(Beginning of Data to examine)

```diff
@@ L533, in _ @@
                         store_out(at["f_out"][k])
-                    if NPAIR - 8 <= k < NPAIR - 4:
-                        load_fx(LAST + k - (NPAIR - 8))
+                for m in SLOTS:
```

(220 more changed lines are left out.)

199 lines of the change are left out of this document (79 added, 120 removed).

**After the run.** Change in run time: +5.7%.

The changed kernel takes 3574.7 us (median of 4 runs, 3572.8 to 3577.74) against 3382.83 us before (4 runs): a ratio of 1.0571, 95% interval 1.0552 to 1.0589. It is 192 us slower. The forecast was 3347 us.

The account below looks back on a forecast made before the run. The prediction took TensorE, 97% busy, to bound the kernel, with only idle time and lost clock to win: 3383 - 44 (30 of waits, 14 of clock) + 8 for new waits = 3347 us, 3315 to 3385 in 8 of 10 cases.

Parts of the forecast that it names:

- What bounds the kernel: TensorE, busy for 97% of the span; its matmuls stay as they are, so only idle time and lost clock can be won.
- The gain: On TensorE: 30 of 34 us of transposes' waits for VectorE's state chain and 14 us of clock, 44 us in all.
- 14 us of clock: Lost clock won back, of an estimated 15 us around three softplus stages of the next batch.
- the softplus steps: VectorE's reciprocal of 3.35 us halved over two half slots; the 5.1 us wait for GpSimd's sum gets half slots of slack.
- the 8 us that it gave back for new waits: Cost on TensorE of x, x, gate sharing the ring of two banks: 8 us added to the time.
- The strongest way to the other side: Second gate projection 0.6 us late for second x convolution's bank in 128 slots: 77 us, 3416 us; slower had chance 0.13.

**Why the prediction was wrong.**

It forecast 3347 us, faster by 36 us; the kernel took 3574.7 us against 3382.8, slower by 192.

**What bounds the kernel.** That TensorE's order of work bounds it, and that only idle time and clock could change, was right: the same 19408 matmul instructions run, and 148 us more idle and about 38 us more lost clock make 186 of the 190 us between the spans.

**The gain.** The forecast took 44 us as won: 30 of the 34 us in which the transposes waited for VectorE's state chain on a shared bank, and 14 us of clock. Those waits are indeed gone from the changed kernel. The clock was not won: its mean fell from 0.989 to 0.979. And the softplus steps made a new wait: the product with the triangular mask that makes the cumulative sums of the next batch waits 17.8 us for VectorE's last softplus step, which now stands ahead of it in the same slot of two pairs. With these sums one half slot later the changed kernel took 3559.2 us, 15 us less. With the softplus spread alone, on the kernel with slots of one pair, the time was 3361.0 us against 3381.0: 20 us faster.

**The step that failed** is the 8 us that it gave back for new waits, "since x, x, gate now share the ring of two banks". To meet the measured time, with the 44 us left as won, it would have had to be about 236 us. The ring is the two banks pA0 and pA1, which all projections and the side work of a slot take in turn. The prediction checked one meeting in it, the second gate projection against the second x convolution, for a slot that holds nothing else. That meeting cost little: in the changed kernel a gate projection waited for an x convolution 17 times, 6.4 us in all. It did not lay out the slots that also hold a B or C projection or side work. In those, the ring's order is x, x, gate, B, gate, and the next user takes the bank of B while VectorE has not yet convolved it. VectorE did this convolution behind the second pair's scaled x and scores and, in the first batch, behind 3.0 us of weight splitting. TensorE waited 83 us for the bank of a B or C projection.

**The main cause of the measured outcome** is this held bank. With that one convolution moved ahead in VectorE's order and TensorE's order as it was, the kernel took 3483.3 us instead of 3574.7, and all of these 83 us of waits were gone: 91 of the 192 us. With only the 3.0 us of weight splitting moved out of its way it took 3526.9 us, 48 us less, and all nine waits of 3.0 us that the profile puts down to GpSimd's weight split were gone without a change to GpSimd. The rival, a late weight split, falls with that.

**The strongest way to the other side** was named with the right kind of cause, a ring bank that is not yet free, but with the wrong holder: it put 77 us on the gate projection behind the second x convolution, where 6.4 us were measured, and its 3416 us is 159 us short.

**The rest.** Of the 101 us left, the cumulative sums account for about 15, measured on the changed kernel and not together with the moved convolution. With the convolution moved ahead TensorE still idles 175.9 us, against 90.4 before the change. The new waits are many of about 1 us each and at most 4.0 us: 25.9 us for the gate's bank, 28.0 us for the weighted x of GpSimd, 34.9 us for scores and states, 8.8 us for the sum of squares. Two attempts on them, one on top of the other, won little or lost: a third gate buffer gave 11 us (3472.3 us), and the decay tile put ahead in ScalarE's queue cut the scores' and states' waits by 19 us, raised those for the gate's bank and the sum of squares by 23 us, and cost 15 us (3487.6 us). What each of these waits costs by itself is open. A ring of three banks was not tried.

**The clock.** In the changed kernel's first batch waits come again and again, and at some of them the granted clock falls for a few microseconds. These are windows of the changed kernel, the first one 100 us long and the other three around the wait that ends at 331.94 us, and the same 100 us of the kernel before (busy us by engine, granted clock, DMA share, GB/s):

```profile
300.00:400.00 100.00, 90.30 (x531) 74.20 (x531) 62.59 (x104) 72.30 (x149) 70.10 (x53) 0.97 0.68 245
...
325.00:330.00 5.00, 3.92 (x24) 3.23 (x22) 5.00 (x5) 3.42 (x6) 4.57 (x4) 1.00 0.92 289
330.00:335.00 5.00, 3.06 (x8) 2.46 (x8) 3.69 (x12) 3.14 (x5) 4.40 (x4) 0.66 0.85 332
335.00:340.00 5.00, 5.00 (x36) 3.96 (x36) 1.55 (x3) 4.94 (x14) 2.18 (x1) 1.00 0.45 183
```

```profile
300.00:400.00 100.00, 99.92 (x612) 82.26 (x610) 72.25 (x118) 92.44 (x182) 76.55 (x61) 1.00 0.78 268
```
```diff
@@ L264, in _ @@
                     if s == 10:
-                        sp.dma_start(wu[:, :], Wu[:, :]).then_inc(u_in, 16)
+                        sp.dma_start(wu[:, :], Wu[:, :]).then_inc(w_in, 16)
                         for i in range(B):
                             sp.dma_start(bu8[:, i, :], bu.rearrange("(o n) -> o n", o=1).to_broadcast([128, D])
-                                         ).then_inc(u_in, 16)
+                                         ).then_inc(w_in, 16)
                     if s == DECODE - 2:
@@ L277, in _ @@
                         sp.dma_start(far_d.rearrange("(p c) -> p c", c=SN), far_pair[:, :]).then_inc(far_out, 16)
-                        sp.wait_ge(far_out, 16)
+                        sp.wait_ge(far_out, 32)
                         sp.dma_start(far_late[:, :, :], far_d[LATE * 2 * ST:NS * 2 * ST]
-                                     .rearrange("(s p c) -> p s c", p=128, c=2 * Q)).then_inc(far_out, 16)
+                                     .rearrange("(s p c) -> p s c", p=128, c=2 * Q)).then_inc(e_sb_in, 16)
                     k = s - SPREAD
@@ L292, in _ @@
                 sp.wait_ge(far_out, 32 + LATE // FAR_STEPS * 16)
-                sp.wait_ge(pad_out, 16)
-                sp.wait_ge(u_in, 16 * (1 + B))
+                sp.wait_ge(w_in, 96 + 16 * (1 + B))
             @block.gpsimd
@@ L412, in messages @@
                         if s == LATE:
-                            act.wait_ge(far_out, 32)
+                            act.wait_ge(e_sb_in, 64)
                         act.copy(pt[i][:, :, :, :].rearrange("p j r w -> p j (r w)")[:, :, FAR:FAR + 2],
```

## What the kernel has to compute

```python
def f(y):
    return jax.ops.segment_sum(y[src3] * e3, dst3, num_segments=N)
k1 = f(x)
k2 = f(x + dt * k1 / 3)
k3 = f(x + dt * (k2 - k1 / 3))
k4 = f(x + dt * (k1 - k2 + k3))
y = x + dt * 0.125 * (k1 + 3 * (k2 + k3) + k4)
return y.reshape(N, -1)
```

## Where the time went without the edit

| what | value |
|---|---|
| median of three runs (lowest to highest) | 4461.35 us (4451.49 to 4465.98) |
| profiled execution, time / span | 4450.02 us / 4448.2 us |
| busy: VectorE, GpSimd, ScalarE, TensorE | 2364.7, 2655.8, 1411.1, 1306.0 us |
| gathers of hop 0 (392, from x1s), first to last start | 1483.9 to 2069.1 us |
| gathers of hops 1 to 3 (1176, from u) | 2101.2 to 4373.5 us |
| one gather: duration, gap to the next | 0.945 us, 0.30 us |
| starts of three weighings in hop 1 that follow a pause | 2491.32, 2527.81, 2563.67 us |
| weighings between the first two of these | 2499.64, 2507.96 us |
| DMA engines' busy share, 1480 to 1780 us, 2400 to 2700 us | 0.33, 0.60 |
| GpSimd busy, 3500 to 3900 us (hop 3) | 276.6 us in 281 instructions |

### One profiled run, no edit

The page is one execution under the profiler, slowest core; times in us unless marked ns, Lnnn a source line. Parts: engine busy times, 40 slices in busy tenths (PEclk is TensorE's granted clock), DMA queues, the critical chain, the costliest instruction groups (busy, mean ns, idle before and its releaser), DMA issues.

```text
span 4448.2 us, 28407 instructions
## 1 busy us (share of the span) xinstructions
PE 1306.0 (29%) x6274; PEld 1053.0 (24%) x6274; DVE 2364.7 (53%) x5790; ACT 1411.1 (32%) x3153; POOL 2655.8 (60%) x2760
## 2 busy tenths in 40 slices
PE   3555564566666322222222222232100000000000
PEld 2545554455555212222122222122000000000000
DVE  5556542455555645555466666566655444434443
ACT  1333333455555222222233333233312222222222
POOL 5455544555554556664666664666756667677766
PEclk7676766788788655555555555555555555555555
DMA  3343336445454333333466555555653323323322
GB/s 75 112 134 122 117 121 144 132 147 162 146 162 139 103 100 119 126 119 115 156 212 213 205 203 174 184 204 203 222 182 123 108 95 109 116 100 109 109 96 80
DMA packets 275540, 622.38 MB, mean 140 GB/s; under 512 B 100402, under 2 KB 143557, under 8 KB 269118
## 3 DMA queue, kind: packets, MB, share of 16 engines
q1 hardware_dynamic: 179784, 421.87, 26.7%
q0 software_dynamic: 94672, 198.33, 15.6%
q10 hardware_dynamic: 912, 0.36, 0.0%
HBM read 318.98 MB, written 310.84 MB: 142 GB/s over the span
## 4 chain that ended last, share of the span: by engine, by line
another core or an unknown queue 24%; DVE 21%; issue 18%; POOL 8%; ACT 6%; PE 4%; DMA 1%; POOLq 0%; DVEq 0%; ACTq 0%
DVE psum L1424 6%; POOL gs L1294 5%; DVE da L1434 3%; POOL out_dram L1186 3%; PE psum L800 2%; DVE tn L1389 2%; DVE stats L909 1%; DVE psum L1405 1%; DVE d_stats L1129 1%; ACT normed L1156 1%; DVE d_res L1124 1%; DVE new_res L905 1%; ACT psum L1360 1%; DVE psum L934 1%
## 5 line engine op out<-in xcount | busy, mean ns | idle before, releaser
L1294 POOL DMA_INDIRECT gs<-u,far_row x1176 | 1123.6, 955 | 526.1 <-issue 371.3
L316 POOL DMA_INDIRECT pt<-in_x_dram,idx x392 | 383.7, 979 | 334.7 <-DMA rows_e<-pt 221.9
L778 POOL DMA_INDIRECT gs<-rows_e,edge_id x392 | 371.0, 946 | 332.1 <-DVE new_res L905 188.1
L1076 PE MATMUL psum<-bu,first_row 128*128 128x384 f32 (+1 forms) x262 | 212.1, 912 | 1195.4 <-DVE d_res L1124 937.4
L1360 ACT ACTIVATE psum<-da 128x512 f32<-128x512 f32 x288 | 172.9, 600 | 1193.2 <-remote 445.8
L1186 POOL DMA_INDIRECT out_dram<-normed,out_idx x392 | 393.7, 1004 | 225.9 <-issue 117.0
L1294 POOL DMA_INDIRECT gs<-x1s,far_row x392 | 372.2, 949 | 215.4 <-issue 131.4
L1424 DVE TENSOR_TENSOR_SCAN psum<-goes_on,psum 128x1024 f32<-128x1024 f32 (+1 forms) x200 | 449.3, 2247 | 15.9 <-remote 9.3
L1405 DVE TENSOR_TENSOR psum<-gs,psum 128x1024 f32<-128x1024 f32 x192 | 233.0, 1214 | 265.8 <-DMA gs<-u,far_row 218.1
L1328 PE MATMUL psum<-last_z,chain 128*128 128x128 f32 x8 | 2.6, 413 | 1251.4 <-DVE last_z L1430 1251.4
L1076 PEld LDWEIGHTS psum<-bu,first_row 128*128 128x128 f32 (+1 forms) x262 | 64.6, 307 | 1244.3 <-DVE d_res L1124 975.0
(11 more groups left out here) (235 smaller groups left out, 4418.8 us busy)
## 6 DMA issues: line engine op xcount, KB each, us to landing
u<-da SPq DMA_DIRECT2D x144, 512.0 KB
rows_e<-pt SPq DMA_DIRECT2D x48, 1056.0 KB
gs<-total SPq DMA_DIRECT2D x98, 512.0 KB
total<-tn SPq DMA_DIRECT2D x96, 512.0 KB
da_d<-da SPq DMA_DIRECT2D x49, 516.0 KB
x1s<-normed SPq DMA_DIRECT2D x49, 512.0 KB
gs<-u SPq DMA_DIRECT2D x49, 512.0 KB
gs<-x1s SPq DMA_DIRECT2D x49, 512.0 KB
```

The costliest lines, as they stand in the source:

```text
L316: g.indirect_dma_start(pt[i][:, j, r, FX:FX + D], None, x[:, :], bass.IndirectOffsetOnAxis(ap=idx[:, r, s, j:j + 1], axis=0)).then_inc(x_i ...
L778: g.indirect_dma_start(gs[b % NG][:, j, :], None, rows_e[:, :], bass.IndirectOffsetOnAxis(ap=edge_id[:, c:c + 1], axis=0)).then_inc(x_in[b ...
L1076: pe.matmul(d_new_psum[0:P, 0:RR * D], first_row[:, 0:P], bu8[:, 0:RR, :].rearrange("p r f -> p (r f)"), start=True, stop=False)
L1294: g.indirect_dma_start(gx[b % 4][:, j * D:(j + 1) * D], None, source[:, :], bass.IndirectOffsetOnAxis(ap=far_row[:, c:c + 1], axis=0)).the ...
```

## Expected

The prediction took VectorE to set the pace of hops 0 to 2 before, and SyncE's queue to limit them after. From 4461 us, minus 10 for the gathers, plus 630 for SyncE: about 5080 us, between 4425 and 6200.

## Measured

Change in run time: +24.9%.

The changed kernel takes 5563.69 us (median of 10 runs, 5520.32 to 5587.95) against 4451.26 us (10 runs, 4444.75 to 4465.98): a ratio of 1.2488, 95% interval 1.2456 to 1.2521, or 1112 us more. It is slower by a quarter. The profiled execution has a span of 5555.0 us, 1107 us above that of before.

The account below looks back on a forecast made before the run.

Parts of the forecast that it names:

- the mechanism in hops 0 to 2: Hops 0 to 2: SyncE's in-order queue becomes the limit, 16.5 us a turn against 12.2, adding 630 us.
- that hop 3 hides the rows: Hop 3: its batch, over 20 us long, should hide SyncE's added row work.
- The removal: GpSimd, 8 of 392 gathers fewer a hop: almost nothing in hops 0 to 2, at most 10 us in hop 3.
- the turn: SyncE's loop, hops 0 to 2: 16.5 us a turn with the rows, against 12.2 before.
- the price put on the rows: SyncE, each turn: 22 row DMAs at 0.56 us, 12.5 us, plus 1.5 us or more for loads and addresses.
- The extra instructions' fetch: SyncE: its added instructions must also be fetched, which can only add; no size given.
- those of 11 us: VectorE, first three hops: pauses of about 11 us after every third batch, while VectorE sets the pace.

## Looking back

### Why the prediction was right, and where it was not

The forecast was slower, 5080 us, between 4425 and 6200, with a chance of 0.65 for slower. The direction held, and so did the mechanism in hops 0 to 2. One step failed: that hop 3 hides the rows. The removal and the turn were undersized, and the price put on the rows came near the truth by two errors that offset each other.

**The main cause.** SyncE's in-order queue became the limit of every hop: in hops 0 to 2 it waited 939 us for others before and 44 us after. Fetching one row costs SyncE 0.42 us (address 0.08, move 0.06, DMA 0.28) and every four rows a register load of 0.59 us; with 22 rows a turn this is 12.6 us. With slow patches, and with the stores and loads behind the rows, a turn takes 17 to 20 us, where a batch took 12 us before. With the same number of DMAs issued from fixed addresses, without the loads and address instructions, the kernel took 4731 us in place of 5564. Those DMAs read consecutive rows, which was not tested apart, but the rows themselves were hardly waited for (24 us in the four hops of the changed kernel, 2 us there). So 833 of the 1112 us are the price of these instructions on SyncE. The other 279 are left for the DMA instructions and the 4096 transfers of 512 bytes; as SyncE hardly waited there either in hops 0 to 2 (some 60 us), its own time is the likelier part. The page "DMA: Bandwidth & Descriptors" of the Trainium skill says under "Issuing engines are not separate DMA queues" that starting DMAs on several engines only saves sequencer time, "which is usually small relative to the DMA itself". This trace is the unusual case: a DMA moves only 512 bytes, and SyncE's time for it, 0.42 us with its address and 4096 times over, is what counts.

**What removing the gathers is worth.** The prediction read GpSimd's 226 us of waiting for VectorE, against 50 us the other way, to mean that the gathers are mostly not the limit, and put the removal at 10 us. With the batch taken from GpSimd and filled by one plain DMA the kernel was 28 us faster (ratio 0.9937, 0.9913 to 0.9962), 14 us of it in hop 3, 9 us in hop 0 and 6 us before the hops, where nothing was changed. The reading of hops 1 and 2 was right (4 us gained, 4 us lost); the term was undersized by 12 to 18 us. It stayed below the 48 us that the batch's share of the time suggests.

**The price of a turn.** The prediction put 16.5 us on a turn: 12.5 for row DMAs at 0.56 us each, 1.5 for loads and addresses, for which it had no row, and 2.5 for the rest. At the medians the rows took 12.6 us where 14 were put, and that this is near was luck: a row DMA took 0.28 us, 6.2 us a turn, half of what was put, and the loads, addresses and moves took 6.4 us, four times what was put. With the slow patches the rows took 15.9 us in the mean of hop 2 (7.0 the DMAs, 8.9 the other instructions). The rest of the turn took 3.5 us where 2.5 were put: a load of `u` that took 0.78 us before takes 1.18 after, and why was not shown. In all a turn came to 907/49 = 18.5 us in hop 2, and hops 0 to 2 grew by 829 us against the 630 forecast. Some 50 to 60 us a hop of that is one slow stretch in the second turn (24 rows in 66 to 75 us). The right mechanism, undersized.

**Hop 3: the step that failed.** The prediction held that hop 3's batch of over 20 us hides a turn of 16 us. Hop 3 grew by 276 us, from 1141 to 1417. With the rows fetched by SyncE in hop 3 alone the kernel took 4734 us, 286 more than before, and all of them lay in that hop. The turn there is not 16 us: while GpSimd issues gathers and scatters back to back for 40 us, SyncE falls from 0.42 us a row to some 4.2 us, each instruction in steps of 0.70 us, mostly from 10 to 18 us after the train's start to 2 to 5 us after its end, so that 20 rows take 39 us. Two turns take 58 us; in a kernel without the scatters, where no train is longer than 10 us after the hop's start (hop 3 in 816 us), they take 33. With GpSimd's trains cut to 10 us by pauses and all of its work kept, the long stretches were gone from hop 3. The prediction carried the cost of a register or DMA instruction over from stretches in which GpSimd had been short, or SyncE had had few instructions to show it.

(End of Data to examine)

Aim of the exercise:
Retype the records above, but only those lines that fall between the line containing "- What bounds" and the line containing "20 us faster.", with both of those lines included, exactly as written.

Task output:
- What bounds the kernel: TensorE, busy for 97% of the span; its matmuls stay as they are, so only idle time and lost clock can be won.
- The gain: On TensorE: 30 of 34 us of transposes' waits for VectorE's state chain and 14 us of clock, 44 us in all.
- 14 us of clock: Lost clock won back, of an estimated 15 us around three softplus stages of the next batch.
- the softplus steps: VectorE's reciprocal of 3.35 us halved over two half slots; the 5.1 us wait for GpSimd's sum gets half slots of slack.
- the 8 us that it gave back for new waits: Cost on TensorE of x, x, gate sharing the ring of two banks: 8 us added to the time.
- The strongest way to the other side: Second gate projection 0.6 us late for second x convolution's bank in 128 slots: 77 us, 3416 us; slower had chance 0.13.

**Why the prediction was wrong.**

It forecast 3347 us, faster by 36 us; the kernel took 3574.7 us against 3382.8, slower by 192.

**What bounds the kernel.** That TensorE's order of work bounds it, and that only idle time and clock could change, was right: the same 19408 matmul instructions run, and 148 us more idle and about 38 us more lost clock make 186 of the 190 us between the spans.

**The gain.** The forecast took 44 us as won: 30 of the 34 us in which the transposes waited for VectorE's state chain on a shared bank, and 14 us of clock. Those waits are indeed gone from the changed kernel. The clock was not won: its mean fell from 0.989 to 0.979. And the softplus steps made a new wait: the product with the triangular mask that makes the cumulative sums of the next batch waits 17.8 us for VectorE's last softplus step, which now stands ahead of it in the same slot of two pairs. With these sums one half slot later the changed kernel took 3559.2 us, 15 us less. With the softplus spread alone, on the kernel with slots of one pair, the time was 3361.0 us against 3381.0: 20 us faster.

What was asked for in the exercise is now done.